It’s mentally and emotionally draining to feel unable to provide adequate care and to always feel rushed. Nurses often see their role as a calling, and not being able to provide as much direct patient care as they feel is necessary is unmotivating and stressful.
Back in the eighties and nineties, pagers revolutionized how nurses and patients communicated. Fast-forward twenty years and those pagers seem pretty outdated.
The communications systems modern hospitals and clinics have access to are sophisticated and efficient, allowing everyone on the medical staff to stay in touch with patients via smartphones and apps.
Technological advancements have impacted the healthcare profession in positive and exciting ways, but technology also has created one of the newest challenges of nursing.
Technology moves at a very fast pace, and new advances can have an immediate impact on the way nurses work, requiring nurses to continually learn new skills.
With the challenges of long hours, how can a nurse keep up with all the newly emerging data? Added to an already heavy workload, dealing with new software or new equipment can seem overwhelming, especially if one doesn’t have a natural aptitude for technology.

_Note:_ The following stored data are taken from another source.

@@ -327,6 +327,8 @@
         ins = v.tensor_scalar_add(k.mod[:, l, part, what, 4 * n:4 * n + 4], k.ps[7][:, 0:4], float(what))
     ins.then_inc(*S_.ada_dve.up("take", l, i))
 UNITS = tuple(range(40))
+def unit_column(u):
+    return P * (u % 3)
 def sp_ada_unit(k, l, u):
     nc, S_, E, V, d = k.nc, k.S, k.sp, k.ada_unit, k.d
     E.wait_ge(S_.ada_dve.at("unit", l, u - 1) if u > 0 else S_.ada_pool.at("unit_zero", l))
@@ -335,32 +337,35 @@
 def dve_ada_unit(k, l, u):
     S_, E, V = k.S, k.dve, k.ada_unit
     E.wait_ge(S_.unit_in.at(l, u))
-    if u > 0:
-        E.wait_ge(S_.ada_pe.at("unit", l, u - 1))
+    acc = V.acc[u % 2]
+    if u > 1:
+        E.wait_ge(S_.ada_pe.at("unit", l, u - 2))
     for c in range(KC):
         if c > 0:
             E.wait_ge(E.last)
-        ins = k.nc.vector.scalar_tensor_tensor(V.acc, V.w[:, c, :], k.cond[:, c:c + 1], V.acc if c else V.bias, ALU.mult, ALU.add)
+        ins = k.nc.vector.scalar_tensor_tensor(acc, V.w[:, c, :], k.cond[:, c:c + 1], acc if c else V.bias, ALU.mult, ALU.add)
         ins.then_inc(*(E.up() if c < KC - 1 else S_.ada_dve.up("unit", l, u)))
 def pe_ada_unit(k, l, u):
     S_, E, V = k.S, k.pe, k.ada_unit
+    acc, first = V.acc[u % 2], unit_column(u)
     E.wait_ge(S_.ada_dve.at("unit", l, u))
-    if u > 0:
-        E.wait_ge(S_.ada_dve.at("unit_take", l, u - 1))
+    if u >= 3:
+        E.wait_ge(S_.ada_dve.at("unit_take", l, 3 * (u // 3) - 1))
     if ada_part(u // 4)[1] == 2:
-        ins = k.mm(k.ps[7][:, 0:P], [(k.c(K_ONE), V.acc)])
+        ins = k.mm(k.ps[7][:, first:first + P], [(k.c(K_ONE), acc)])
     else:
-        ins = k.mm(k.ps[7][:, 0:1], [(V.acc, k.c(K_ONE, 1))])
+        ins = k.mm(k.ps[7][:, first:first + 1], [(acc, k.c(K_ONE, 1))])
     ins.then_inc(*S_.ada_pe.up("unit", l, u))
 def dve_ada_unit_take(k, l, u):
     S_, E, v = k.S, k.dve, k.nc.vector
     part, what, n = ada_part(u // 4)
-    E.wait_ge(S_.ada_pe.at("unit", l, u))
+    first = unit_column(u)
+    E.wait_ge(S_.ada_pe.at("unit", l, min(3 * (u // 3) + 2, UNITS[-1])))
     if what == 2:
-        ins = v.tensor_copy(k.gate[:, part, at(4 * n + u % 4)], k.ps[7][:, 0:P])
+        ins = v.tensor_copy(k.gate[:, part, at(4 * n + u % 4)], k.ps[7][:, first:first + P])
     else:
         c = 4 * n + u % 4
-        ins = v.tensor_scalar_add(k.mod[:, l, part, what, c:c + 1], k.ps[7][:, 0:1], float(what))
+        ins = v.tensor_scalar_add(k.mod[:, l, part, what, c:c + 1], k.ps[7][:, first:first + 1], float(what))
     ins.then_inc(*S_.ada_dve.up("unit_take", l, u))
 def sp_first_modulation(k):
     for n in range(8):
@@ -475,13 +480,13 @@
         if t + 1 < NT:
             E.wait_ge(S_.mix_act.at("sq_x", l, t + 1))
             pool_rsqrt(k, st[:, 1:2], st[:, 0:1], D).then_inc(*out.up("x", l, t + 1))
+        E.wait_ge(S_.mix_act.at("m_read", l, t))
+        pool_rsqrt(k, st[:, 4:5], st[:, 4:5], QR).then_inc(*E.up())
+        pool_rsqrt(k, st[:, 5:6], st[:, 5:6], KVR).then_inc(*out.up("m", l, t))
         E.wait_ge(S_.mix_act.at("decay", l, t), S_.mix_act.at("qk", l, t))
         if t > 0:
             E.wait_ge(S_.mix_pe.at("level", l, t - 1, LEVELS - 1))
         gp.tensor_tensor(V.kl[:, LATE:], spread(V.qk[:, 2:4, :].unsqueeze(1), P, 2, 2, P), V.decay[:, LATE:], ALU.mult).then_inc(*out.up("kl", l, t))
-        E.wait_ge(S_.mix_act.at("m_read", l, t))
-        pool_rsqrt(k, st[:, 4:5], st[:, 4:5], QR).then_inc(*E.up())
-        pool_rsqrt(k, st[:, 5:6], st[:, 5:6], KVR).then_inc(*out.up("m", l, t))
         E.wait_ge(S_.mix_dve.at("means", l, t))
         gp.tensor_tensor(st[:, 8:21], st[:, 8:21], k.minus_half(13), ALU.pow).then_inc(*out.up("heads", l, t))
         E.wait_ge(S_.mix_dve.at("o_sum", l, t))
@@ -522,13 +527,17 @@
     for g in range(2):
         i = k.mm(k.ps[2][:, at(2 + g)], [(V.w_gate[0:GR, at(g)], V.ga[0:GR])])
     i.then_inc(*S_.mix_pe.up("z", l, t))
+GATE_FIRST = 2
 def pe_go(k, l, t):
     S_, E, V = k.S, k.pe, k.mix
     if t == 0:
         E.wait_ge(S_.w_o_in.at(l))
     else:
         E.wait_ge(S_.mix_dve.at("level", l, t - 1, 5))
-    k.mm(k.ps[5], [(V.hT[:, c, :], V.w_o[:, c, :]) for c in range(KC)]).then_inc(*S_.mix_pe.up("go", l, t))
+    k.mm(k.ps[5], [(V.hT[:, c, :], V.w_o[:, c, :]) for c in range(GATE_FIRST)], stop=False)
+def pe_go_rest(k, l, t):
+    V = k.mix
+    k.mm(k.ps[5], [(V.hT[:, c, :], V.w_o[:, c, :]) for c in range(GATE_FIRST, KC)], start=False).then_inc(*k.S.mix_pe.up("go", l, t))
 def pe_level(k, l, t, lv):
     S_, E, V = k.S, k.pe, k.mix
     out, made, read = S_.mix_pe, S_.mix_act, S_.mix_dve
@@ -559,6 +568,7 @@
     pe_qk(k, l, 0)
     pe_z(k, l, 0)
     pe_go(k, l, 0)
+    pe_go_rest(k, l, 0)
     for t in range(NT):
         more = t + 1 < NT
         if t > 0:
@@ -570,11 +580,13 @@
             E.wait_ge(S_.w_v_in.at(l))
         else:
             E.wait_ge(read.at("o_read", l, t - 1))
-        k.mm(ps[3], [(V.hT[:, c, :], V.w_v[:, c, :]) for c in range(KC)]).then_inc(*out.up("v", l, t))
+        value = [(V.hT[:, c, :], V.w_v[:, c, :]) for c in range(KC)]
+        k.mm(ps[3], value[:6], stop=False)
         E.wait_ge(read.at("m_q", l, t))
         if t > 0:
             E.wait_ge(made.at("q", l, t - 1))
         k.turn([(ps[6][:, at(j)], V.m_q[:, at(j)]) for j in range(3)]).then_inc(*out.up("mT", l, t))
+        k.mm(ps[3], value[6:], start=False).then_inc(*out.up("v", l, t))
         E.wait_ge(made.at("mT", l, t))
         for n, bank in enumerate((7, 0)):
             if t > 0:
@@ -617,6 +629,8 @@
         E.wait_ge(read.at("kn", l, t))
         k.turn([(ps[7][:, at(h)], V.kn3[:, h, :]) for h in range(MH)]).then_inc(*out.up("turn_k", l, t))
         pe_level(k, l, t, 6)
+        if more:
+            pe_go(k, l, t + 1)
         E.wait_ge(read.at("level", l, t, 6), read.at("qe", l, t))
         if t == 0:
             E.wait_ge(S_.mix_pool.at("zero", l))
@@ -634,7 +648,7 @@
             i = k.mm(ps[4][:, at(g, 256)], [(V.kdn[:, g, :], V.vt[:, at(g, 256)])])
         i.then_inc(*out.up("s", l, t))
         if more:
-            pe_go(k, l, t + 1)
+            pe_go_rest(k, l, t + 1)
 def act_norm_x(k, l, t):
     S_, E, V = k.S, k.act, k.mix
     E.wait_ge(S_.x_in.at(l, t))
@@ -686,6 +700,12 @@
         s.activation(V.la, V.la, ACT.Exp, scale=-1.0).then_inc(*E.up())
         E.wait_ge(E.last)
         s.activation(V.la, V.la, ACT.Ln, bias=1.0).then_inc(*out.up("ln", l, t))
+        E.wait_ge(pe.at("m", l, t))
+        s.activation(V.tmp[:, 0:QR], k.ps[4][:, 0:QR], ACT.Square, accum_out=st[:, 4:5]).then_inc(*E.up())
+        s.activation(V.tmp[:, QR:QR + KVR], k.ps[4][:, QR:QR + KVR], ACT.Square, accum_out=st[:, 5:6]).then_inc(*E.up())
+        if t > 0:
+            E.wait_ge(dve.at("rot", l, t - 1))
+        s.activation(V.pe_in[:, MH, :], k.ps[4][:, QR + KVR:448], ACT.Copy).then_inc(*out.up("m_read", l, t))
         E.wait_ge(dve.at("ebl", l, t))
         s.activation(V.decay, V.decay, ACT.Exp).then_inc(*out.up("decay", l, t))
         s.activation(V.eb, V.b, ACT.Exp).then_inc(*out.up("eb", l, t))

For example, electronic records have made physical paper charts nearly obsolete. Faxing medical records is also a thing of the past for the most part. Now a patient’s history can be accessed with a click. Test results, medications, allergies, even religious affiliations—it’s all there.
Though nurses don’t need to spend much of their shifts doing paperwork, new technology requires new training and new proficiencies. All of this takes time, and time is a premium for today’s busy nurses.
Now that we’ve looked at the very real challenges of nursing that nursing professionals face, let’s look at the best practices for dealing with them.
Nurses are a resilient, proactive group, and dealing with and overcoming the challenges of nursing is part of what makes them so amazing at their jobs and how they care for their patients.
The following tips will help you and your nursing colleagues function optimally.
To help your patients become healthy requires that you are healthy and feeling at your best. When you’re at work, take regular breaks, don’t skip meals, and pace yourself.
When you leave work, leave work issues behind. Focus on your family. Eat nutritiously, get adequate rest, and take well-earned time for yourself.
Even a short walk can refresh your perspective. Don’t shortchange your own health and well-being—you and your patients will thank you!
As a nurse, you are used to putting the safety of your patients first but don’t do this while putting yourself at risk.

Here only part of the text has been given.